**Data under study:**

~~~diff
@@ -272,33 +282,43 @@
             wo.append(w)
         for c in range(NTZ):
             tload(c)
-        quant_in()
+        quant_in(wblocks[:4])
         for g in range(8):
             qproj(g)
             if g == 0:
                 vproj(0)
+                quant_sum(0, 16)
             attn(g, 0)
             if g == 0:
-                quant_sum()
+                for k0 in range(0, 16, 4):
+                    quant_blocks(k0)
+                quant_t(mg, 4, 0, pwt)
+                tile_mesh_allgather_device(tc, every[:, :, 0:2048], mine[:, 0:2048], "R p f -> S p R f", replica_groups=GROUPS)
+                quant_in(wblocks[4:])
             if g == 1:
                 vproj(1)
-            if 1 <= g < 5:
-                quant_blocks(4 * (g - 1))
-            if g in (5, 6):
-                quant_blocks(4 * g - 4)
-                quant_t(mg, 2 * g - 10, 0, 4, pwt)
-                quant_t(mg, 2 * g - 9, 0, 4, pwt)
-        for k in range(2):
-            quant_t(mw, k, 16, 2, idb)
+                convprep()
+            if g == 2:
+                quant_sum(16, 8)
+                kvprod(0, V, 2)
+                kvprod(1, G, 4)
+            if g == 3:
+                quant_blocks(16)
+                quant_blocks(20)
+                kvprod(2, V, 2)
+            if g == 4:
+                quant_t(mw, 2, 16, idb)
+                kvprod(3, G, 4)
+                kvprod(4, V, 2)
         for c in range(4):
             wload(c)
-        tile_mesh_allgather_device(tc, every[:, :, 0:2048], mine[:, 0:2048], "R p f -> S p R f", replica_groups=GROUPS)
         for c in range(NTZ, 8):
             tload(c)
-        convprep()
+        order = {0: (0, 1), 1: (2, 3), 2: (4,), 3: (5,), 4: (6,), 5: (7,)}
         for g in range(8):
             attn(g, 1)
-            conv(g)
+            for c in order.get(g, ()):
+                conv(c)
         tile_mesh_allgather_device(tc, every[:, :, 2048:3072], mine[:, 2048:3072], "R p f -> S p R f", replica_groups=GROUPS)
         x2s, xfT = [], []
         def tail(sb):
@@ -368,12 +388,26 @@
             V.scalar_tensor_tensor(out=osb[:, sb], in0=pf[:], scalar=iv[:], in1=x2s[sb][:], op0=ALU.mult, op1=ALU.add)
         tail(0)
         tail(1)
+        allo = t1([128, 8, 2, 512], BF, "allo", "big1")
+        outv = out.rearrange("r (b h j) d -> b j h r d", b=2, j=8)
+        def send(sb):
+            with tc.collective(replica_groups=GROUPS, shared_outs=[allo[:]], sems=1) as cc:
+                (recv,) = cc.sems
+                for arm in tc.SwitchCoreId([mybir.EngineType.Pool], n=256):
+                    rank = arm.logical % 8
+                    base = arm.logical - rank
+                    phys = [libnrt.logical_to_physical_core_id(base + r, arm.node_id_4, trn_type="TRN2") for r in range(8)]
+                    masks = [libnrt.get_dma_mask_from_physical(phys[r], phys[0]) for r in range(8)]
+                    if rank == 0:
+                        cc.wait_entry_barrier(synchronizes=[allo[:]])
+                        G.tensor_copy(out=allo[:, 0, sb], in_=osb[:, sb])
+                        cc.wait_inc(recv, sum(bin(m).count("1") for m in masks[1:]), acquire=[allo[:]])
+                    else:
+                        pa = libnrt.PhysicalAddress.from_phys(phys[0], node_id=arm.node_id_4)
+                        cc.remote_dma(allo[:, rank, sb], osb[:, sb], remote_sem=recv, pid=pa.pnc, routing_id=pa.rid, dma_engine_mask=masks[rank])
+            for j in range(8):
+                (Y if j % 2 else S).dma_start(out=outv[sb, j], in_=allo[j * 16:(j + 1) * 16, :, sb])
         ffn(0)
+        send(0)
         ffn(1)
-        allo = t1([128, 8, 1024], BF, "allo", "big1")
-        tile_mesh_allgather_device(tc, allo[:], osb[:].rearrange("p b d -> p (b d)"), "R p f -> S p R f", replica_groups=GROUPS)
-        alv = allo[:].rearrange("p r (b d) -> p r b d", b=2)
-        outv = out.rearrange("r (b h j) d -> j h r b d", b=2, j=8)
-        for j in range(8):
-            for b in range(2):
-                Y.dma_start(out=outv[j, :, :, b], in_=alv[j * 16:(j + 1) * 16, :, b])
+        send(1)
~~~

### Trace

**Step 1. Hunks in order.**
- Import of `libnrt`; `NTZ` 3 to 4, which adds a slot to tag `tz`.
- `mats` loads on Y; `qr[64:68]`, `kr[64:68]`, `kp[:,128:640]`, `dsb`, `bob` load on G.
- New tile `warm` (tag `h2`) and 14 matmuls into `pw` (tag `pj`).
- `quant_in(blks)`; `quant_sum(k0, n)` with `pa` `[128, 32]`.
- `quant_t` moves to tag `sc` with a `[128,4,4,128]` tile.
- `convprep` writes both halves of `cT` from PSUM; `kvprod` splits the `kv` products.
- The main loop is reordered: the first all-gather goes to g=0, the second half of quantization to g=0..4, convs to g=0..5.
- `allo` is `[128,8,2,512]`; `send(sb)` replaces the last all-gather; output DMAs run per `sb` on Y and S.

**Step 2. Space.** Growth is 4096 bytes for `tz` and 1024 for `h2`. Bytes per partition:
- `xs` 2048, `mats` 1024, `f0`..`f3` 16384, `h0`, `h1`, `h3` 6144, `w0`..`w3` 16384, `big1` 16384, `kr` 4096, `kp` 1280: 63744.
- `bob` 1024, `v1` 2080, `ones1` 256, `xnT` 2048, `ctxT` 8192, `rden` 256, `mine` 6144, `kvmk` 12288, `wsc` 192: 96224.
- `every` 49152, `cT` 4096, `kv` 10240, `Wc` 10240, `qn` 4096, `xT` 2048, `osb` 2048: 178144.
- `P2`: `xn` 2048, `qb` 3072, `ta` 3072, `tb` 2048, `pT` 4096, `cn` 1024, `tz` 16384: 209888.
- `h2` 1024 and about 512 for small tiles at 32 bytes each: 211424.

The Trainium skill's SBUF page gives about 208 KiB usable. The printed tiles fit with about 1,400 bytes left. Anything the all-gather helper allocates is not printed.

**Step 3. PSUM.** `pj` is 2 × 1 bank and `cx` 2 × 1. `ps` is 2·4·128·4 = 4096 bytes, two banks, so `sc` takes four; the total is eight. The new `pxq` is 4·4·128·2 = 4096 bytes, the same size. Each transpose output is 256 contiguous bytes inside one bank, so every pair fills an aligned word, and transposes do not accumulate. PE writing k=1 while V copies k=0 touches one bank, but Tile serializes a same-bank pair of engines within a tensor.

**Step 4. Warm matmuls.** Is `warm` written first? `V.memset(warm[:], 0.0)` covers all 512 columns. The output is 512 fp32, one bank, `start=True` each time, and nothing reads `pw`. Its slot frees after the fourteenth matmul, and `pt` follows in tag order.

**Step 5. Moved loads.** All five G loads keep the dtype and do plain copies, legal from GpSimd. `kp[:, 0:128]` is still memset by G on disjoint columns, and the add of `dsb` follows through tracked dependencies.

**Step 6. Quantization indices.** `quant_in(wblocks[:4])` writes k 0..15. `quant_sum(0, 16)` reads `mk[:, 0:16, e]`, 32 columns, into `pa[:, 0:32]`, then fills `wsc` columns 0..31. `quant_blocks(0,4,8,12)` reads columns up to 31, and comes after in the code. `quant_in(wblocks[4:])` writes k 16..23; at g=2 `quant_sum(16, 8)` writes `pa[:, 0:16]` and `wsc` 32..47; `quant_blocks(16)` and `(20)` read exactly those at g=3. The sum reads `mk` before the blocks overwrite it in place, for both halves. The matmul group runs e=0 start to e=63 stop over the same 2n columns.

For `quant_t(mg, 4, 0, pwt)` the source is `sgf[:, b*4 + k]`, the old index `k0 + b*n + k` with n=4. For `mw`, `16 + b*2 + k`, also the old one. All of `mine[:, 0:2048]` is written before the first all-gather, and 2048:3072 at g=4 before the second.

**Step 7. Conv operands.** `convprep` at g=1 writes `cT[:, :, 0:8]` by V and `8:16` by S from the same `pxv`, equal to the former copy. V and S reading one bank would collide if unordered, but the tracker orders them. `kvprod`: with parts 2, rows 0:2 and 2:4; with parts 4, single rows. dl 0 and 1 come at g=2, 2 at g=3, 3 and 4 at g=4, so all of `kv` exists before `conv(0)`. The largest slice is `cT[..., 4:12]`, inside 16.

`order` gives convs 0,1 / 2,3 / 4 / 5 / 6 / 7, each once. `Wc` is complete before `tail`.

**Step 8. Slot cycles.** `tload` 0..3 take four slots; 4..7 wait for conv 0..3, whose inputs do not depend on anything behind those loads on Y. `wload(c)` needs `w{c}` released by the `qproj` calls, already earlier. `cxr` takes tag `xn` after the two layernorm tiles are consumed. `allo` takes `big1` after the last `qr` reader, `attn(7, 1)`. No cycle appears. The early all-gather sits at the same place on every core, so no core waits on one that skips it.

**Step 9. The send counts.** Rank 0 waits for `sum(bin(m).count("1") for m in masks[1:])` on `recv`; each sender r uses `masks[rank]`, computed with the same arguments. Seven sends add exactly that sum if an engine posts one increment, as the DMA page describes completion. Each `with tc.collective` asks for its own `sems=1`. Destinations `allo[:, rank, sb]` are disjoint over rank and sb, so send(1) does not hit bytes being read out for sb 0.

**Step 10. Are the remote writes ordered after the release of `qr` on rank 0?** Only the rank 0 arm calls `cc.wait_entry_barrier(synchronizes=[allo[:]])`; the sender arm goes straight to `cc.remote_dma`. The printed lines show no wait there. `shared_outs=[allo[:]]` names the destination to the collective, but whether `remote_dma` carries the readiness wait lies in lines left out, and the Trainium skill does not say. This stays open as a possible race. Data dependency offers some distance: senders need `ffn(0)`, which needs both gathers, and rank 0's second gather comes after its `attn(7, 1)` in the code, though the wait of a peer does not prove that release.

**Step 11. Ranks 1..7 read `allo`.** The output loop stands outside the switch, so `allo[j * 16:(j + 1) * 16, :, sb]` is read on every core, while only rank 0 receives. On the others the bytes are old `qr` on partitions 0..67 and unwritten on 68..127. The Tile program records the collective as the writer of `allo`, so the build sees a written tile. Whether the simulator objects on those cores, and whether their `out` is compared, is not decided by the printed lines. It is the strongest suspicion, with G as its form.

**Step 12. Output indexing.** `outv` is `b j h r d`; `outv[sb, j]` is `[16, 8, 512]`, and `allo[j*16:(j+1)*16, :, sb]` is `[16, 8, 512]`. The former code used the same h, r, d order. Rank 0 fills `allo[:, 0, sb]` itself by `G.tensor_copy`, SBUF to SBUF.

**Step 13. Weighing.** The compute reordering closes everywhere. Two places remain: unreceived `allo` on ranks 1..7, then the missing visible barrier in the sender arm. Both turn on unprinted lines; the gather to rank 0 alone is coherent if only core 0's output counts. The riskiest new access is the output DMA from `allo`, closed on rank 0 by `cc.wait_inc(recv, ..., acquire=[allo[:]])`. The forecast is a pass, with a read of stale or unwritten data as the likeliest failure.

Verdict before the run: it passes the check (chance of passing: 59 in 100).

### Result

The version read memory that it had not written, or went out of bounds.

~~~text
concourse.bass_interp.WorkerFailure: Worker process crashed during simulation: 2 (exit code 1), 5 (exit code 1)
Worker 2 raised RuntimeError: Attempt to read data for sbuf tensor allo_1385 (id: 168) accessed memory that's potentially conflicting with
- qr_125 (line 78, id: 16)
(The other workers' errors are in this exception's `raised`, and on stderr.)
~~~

**Problem statement:** Lines holding the word "convs" should be copied from the entries above.

**Exercise response:**
- The main loop is reordered: the first all-gather goes to g=0, the second half of quantization to g=0..4, convs to g=0..5.
`order` gives convs 0,1 / 2,3 / 4 / 5 / 6 / 7, each once. `Wc` is complete before `tail`.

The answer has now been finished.